(Entries taken from a collection)
⟨

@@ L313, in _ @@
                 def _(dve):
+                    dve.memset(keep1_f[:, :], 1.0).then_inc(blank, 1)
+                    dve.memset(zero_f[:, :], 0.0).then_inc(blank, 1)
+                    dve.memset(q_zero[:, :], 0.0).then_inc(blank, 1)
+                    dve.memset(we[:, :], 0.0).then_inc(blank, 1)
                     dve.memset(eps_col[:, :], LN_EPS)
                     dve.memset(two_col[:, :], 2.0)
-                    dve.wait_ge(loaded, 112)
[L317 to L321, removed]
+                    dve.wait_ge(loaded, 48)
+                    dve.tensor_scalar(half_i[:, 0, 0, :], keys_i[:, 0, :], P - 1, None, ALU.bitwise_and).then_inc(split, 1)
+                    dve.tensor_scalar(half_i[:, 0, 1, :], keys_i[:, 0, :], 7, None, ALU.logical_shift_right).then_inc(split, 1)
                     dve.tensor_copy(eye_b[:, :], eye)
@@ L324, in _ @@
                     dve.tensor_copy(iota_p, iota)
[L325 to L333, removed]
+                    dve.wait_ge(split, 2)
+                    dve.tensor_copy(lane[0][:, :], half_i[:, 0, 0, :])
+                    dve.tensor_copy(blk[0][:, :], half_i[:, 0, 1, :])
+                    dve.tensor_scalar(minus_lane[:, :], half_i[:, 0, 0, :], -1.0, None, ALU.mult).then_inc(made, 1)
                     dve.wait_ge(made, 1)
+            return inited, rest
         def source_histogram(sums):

⟩
⟨

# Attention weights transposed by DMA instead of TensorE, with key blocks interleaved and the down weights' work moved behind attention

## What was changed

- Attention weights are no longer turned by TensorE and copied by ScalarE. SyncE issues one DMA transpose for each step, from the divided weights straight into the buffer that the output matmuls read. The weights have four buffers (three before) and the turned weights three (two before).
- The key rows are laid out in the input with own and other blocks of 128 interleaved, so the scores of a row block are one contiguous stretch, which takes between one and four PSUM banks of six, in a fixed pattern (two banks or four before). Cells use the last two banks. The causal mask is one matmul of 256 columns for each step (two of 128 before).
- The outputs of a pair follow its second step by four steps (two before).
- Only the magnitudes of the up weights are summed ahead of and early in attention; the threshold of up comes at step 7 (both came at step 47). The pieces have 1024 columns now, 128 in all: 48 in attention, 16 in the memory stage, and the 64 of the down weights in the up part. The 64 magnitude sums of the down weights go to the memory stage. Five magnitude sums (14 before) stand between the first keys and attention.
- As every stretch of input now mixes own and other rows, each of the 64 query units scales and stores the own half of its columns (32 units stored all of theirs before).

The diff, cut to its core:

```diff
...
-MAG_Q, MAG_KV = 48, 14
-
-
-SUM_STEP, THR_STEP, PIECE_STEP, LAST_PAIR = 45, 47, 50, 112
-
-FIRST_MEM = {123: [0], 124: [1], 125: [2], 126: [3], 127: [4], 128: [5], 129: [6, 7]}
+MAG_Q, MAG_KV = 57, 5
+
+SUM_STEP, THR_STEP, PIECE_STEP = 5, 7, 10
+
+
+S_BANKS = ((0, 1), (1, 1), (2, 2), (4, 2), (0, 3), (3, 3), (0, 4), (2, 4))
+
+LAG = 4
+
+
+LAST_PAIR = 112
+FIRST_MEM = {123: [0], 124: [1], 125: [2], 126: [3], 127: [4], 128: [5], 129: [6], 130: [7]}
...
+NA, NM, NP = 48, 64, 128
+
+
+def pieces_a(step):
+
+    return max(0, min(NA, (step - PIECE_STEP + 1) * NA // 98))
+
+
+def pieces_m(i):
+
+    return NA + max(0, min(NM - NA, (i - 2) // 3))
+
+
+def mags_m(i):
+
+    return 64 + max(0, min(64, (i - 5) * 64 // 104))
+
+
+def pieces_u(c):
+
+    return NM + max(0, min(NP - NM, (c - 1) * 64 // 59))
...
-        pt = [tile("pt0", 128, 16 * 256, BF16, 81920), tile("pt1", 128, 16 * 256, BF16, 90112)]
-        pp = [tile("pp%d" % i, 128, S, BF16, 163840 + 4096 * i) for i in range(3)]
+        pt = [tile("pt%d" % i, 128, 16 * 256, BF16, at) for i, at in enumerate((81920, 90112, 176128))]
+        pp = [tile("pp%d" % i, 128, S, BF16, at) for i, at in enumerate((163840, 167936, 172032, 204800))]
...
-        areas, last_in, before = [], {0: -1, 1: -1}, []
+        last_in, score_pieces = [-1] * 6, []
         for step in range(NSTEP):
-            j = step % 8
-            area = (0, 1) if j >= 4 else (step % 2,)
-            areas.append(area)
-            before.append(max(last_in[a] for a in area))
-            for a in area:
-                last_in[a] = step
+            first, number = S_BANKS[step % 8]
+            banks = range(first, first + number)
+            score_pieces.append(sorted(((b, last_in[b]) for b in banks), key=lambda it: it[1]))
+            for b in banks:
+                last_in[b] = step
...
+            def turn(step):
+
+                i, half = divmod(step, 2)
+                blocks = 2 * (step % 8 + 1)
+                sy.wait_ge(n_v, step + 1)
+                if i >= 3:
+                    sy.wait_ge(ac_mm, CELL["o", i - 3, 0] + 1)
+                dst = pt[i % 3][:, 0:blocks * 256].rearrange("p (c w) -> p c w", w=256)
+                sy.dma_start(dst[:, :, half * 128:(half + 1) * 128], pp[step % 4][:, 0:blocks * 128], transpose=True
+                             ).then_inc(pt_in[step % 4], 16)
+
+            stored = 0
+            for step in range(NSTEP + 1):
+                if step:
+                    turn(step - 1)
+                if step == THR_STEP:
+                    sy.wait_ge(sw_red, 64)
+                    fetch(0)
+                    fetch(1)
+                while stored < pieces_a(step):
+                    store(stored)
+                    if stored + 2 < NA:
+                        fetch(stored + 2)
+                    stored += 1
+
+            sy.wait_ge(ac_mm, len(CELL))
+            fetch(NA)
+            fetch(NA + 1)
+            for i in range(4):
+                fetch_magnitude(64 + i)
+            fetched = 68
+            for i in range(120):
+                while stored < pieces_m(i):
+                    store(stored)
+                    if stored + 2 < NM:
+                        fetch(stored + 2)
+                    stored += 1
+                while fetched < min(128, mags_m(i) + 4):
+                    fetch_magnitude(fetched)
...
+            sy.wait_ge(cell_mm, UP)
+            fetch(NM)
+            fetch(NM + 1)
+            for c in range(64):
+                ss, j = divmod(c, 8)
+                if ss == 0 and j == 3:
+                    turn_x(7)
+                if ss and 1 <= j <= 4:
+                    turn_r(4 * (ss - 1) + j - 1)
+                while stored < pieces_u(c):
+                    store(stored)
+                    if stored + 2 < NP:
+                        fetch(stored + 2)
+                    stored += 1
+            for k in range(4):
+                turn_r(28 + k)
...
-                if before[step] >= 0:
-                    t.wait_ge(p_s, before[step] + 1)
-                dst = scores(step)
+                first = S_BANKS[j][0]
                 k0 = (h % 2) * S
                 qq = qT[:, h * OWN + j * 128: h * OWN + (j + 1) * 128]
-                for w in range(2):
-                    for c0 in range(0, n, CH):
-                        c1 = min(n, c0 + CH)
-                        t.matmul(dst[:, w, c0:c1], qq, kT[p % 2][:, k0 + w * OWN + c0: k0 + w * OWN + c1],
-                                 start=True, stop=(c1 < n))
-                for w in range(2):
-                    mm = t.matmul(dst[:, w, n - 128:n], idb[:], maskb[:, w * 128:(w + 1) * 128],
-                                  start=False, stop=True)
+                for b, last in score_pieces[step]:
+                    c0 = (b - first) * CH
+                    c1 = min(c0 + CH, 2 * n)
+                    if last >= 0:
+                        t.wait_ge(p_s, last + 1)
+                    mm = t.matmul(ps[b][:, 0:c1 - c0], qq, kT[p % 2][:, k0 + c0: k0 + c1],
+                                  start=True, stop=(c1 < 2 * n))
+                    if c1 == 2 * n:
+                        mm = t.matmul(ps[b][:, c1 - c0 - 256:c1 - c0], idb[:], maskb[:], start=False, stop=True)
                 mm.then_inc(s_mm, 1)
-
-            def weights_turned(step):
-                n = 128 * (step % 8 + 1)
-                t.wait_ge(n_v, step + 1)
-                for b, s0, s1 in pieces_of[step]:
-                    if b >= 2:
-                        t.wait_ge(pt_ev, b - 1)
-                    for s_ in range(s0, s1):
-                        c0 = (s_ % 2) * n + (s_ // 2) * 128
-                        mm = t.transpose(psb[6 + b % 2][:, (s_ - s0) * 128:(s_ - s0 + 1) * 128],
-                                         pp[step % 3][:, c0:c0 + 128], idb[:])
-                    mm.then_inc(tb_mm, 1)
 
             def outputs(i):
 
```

⟩
⟨

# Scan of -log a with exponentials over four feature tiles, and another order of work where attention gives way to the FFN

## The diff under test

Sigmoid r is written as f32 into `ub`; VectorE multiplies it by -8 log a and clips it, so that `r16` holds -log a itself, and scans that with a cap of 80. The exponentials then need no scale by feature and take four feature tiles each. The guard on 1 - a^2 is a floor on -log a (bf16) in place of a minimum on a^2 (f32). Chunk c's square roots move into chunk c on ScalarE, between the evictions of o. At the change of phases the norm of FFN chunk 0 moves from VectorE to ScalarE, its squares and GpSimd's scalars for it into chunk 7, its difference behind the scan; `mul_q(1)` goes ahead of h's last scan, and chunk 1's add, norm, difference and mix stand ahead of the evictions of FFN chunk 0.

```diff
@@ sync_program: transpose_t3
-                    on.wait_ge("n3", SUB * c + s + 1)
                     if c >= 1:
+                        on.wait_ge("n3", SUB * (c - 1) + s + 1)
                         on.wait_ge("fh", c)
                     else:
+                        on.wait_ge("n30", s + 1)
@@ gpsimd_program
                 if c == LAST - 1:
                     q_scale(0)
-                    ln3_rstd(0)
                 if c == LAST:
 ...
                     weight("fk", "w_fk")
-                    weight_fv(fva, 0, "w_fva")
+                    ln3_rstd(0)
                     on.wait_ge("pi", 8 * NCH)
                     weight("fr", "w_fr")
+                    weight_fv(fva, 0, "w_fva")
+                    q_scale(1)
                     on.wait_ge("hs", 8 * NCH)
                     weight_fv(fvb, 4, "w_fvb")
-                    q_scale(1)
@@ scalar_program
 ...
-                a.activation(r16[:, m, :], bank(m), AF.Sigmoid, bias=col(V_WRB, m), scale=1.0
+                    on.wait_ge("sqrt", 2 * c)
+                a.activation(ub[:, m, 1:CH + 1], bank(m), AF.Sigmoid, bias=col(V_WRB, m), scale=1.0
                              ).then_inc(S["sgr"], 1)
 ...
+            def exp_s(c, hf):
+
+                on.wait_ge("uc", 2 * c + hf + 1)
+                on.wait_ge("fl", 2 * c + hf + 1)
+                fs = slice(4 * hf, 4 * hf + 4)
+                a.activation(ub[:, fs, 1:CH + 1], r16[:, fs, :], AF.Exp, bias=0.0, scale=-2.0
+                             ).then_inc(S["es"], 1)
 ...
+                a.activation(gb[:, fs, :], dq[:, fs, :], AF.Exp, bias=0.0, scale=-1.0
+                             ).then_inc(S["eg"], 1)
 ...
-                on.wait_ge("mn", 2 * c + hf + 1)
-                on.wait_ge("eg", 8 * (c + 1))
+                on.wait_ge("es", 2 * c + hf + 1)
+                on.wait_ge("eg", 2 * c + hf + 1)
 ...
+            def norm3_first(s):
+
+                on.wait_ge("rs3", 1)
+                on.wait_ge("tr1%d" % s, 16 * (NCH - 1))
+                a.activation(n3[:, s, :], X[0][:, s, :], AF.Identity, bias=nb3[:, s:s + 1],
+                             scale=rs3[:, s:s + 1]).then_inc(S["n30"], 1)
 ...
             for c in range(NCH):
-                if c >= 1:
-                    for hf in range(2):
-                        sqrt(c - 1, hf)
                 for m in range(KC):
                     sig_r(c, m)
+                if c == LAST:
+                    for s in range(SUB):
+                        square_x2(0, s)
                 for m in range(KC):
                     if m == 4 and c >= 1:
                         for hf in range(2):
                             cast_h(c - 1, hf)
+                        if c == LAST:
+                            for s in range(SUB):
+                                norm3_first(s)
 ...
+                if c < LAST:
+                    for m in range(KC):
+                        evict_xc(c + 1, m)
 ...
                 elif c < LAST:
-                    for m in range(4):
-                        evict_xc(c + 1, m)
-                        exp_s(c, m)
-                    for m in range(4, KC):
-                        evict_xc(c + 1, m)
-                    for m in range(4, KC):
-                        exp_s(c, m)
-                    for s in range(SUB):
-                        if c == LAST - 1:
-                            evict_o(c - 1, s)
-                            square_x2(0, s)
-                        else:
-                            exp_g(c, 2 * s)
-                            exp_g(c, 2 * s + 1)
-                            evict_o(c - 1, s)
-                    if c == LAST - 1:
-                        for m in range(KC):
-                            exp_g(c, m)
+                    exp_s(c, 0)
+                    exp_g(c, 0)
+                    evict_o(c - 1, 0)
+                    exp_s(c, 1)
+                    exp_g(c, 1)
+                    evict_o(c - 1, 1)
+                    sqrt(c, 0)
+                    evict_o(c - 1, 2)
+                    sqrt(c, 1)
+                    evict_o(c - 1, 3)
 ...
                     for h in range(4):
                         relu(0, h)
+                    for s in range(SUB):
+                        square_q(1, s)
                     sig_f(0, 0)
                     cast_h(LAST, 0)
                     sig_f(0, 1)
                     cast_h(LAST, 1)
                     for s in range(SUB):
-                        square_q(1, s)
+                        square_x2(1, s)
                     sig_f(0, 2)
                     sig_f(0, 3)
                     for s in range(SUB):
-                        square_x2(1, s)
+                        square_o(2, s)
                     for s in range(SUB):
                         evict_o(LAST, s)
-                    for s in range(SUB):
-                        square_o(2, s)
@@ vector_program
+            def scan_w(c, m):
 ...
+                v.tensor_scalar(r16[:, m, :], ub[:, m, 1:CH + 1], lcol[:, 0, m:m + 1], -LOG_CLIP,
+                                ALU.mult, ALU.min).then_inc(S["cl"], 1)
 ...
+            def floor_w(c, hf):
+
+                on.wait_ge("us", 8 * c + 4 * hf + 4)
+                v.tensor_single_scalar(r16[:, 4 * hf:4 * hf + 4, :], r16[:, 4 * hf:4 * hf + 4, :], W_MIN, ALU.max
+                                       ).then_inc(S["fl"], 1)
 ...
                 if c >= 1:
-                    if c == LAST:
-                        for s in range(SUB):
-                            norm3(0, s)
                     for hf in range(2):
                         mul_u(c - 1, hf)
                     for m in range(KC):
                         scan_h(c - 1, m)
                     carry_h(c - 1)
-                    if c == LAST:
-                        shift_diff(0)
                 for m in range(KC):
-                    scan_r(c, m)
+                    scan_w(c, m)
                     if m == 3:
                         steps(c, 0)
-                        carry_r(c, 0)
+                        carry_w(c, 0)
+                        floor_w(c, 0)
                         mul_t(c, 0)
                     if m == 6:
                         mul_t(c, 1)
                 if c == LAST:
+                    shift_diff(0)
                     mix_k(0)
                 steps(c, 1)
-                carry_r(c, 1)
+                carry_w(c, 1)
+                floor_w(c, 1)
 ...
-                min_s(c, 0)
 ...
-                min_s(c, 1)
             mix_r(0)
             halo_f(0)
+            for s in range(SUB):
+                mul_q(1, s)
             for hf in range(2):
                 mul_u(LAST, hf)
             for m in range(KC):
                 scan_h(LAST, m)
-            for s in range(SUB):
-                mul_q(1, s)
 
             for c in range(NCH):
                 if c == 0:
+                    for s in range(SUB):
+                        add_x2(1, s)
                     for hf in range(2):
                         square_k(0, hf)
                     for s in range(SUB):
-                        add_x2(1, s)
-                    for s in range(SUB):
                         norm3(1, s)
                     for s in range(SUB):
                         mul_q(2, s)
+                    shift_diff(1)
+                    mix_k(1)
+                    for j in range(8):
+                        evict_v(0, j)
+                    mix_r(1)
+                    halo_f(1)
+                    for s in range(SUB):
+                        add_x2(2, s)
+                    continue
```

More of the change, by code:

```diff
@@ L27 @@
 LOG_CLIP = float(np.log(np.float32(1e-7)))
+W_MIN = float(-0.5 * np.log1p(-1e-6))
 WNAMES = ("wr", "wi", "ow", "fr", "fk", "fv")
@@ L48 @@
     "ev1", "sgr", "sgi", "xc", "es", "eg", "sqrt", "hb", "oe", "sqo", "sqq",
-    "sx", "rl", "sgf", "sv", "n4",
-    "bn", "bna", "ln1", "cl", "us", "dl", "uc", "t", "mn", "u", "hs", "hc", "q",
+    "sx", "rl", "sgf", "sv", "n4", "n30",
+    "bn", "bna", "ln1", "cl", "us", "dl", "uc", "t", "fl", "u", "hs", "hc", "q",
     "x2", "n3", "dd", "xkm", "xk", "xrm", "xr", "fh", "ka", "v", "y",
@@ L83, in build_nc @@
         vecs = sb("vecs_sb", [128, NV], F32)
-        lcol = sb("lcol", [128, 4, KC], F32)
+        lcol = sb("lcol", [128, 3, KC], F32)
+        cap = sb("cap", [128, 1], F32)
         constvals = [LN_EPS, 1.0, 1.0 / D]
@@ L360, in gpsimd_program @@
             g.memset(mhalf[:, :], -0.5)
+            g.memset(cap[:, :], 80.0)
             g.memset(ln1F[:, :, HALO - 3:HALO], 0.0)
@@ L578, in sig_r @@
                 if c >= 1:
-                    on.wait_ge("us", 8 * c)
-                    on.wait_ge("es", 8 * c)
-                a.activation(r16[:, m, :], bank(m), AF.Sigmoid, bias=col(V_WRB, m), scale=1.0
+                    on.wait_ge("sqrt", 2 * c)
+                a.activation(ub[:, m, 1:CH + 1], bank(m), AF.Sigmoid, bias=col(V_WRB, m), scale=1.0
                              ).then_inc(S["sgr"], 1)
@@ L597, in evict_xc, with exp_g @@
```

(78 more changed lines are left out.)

⟩

### Work request
Return each line of the entries that holds the string "split".

### Answer to the problem
+                    dve.tensor_scalar(half_i[:, 0, 0, :], keys_i[:, 0, :], P - 1, None, ALU.bitwise_and).then_inc(split, 1)
+                    dve.tensor_scalar(half_i[:, 0, 1, :], keys_i[:, 0, :], 7, None, ALU.logical_shift_right).then_inc(split, 1)
+                    dve.wait_ge(split, 2)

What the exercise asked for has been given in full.